In North Thames, we already work closely with Trusts and Cancer Alliances to support consistent uptake of these tests and to make pathways as straightforward as possible for both clinicians and patients. The plan’s emphasis on improving turnaround times and simplifying consent processes will help ensure these tests are clinically useful at the point decisions are made.
Genomics and targeted cancer treatments
The national plan acknowledges that genomic testing enables the NHS to deliver the most effective treatments to patients from the start of their journey.
Within the plan, genomic testing will become a routine and timely part of treatment planning, with every cancer patient able to access full genomic analysis if they choose. Crucially, results will be returned quickly enough to inform treatment decisions when they matter most.
We are already seeing the power targeted treatments, identified through genomic testing, can have on patients. In 2024, after over 20-years of research, the first ever targeted treatment for children with brain tumours was approved for use in the NHS offering some patients access to a treatment that is more effective than traditional chemotherapy with far fewer side effects.
Integrating new genomic technologies into the NHS
Genomic testing is increasingly shaping how treatment is selected and monitored.
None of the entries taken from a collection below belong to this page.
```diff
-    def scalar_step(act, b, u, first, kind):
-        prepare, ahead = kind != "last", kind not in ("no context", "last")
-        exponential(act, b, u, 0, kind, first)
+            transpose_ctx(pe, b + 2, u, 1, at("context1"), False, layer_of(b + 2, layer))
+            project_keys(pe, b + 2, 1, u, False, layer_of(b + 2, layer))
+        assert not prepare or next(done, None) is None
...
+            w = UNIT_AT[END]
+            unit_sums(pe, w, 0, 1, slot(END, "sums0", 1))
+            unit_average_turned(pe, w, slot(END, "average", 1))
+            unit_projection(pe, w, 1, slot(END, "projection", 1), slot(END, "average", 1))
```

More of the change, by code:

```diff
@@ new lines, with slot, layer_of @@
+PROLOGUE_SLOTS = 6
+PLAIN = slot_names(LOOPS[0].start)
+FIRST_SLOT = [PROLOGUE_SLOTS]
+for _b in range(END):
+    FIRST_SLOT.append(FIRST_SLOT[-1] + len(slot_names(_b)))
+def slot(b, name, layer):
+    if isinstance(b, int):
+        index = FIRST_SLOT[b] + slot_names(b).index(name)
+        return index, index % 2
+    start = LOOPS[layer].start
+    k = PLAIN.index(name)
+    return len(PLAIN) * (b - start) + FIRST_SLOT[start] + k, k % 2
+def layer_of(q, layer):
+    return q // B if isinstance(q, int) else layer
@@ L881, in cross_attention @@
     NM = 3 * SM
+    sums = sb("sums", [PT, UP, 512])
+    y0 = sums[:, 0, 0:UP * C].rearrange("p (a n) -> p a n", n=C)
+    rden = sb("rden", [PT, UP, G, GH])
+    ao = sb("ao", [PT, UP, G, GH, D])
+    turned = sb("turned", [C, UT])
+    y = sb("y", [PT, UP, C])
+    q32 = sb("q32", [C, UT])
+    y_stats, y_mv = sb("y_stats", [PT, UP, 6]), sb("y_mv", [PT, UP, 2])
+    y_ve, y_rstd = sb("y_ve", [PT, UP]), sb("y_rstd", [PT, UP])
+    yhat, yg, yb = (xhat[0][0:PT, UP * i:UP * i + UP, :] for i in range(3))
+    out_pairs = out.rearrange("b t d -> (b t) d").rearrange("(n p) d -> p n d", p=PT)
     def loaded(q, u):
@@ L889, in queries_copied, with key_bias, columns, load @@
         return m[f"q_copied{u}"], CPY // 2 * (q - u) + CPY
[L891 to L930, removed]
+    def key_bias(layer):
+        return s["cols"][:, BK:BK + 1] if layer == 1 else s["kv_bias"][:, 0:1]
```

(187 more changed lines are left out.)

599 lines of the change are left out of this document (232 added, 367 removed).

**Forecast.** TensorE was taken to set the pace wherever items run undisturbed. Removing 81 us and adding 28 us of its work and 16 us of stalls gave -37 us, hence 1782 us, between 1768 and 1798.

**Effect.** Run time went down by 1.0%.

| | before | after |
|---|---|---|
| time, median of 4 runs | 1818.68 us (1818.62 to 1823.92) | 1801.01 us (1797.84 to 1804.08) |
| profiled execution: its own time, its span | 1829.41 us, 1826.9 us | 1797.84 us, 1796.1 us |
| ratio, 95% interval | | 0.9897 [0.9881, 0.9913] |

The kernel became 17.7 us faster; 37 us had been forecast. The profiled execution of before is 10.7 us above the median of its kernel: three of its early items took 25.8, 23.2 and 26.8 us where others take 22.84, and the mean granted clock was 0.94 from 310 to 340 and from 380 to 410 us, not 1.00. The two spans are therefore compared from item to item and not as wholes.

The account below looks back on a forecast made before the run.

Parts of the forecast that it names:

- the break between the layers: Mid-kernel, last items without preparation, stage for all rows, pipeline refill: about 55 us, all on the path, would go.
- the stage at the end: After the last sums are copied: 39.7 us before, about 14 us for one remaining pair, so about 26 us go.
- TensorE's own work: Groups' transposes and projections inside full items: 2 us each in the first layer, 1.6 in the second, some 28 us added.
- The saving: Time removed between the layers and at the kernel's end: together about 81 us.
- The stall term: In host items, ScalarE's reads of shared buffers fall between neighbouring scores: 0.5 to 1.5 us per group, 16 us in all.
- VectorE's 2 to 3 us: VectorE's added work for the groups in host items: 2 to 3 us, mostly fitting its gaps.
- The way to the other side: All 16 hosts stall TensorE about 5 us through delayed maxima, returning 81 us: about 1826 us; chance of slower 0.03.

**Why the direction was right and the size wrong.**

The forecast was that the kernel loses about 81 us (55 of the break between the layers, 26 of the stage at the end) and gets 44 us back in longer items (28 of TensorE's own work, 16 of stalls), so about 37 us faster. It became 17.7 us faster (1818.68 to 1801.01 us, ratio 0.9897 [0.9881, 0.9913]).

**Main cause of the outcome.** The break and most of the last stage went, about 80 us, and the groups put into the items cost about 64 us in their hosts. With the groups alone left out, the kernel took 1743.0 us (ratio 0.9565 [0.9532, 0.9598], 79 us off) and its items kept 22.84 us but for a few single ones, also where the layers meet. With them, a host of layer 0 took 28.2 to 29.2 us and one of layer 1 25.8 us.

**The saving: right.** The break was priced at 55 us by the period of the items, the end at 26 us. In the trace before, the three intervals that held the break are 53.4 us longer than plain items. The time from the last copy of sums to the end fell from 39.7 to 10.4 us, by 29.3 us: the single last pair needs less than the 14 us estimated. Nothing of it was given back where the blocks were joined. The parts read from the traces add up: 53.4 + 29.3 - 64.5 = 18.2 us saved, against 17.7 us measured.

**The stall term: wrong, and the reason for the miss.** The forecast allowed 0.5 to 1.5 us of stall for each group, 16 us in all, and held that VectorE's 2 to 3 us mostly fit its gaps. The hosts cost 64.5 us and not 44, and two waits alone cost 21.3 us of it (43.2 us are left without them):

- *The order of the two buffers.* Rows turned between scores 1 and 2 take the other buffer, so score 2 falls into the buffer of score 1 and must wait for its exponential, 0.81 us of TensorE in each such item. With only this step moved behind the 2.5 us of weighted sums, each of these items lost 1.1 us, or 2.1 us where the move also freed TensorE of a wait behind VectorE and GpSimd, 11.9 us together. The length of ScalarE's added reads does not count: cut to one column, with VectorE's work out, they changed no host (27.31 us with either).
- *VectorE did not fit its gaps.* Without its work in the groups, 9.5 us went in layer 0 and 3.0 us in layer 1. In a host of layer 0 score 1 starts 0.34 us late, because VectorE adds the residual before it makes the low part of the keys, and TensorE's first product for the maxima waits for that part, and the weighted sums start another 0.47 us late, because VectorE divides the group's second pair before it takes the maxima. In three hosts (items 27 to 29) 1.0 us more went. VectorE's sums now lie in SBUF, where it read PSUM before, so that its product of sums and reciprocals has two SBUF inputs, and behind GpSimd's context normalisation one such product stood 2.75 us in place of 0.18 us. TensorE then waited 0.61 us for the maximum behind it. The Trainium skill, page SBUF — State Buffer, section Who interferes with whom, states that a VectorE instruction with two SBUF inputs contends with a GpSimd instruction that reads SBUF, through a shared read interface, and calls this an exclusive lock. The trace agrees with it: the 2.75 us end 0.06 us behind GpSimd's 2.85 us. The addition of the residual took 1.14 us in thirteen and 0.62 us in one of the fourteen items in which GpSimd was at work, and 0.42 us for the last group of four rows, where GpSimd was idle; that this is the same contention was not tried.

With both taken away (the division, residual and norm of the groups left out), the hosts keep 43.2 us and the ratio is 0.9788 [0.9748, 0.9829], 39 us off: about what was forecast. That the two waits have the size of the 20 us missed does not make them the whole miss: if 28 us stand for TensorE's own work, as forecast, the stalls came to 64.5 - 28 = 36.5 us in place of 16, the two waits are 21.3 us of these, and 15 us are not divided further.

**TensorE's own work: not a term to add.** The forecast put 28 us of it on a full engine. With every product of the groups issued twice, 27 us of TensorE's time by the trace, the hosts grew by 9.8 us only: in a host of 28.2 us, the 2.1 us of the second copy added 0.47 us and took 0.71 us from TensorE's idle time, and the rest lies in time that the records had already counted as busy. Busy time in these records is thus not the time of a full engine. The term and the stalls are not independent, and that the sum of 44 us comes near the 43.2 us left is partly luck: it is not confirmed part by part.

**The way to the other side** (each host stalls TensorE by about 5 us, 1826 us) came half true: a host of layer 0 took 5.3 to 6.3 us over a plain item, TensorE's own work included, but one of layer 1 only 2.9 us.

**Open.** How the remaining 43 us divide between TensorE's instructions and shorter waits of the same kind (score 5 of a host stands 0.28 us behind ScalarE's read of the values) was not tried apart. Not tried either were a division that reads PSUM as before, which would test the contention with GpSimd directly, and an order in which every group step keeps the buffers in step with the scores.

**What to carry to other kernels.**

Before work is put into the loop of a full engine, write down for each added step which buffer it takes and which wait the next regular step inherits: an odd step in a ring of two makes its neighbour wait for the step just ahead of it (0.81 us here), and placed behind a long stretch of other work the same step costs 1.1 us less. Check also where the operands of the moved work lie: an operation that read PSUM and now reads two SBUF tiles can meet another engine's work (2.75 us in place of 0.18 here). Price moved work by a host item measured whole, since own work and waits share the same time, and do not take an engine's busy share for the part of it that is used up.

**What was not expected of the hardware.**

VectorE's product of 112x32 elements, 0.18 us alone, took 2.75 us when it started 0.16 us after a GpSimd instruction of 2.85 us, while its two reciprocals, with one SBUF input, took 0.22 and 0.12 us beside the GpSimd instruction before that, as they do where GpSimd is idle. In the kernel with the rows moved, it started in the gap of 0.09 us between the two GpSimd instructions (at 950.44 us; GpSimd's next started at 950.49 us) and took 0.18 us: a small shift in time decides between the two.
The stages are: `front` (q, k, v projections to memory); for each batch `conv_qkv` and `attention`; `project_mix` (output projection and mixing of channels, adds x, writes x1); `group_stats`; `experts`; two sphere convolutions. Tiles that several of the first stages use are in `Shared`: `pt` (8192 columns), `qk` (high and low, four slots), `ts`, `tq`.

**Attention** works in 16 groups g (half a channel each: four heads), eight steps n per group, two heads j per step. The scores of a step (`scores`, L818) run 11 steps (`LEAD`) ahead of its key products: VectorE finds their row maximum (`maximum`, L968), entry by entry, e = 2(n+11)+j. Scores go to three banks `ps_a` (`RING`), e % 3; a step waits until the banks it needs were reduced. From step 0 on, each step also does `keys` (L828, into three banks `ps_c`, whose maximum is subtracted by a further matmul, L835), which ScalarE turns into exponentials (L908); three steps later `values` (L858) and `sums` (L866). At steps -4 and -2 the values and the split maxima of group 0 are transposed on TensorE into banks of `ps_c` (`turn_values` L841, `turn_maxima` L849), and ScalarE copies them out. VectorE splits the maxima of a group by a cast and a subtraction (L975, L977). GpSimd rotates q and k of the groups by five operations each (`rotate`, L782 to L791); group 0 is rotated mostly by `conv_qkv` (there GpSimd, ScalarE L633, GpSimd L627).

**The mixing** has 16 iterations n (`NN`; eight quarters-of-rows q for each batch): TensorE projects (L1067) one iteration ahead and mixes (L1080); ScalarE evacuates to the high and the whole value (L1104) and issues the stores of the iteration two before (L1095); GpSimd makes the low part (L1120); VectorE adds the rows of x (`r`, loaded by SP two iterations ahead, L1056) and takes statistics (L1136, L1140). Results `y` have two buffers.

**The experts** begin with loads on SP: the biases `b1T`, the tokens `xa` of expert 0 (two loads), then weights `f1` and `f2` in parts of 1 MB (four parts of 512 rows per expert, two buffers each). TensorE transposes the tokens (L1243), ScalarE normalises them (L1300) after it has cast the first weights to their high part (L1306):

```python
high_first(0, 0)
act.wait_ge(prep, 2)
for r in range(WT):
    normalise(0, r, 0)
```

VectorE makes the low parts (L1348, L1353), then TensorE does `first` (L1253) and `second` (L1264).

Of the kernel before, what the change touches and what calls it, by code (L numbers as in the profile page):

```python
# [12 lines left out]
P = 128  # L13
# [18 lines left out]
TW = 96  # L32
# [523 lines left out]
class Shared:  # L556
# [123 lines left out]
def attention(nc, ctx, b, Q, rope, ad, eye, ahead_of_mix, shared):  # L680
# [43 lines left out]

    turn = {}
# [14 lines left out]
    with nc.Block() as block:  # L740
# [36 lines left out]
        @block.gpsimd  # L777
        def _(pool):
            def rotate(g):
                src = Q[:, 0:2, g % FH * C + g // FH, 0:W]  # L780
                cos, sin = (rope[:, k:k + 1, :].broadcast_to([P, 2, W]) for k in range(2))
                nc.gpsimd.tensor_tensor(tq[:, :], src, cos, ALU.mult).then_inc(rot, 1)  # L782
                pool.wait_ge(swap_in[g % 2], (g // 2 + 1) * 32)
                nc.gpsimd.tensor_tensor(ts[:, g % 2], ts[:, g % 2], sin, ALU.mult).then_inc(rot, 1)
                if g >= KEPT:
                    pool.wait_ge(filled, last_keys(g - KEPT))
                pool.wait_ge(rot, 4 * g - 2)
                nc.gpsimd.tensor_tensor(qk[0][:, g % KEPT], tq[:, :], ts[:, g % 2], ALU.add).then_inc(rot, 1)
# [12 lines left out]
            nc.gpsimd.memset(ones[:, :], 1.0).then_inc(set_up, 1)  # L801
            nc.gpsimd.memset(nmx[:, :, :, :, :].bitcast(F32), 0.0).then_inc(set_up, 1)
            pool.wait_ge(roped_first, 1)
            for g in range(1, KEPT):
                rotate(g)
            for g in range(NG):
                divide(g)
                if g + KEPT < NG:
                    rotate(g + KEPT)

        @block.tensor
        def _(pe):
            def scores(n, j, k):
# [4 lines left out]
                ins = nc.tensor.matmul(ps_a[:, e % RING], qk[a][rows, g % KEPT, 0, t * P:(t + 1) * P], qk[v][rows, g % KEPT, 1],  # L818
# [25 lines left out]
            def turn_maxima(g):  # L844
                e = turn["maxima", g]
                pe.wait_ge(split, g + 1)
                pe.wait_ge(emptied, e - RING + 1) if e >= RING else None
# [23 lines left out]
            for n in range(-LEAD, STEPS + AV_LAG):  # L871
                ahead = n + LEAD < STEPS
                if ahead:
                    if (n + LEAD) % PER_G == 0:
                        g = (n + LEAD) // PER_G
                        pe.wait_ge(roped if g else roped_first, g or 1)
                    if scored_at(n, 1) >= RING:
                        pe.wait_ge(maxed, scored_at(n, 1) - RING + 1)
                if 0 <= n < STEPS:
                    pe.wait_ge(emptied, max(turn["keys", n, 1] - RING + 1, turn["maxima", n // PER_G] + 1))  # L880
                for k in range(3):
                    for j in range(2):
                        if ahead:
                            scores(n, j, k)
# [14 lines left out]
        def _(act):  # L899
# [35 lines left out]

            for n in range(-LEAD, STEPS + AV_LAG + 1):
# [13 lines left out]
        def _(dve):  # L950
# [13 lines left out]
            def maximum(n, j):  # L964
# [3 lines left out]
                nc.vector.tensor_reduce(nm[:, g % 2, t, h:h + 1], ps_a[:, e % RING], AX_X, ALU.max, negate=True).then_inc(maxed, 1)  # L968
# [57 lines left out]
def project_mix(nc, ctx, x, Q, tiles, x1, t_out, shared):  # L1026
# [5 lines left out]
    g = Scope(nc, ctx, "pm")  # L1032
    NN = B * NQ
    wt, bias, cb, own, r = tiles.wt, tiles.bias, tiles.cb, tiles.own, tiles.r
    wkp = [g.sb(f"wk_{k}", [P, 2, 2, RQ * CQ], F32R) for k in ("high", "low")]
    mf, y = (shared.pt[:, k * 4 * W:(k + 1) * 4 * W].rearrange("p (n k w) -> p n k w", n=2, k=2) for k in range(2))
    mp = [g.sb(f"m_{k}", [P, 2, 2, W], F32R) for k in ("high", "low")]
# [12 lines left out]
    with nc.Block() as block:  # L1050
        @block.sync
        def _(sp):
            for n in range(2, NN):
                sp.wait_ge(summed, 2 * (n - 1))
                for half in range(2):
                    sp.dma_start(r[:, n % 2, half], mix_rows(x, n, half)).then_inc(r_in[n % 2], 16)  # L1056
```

The plan highlights the expanding use of circulating tumour DNA (ctDNA) and broader molecular profiling to guide treatment choices more quickly and with less reliance on invasive procedures. We successfully co-led the national ctDNA pilot programme that has led to the first ever national use of ctDNA testing for lung and breast cancer.
Through our work co-leading the Circulating Biomarker Network of Excellence, we are gathering evidence for further use cases of this revolutionary type of testing within cancer pathways in the NHS. Our partnership with Health Economists at Edge Health, have enabled us to not only provide clinical evidence but identify financial benefits to this new testing methodology.
Ensuring children and young people benefit equally
The plan places strong emphasis on improving cancer diagnosis and treatment for children and young people.
Whole Genome Sequencing is already available to all children with cancer, but the plan’s commitment to improving turnaround times and strengthening inherited cancer pathways for younger patients will help ensure that genomic information truly informs care when it is most needed.
Research from across the North Thames and East GMS’ highlights when children have access to this vital sequencing, 7% will gain an immediate insight that shapes their care and for almost 30% the data provides additional information that guides future treatment decisions.
North Thames clinicians play a key role in national working groups on paediatric genomics, and we welcome the greater alignment between paediatric oncology, genomics and specialist services that this plan promotes.
Improving access and participation in clinical trials
A more consistent approach to genomic testing also opens the door to clinical trials for more patients.
The proposed Cancer Trials Accelerator Programme and improved national data infrastructure should make it easier to match patients to the right trials earlier in their pathway. For our region, home to major academic centres and research hospitals, clearer processes and better data interoperability will help us support trial recruitment more effectively and reduce variation in access across the country.
A partnership approach to implementation
Perhaps most importantly, the plan recognises that genomics cannot be delivered in isolation. It requires close collaboration across diagnostic services, Cancer Alliances, clinical teams, digital teams and primary care.
Genomics is not a silver bullet, but it is an increasingly important tool in delivering more personalised, timely and effective cancer care. The plan provides a strong national framework, and our role in North Thames will be to ensure that its ambitions translate into practical improvements for patients across our region.
If we continue working collaboratively across trusts, specialties and disciplines, we can make genomic medicine a routine, reliable part of cancer care for everyone who needs it.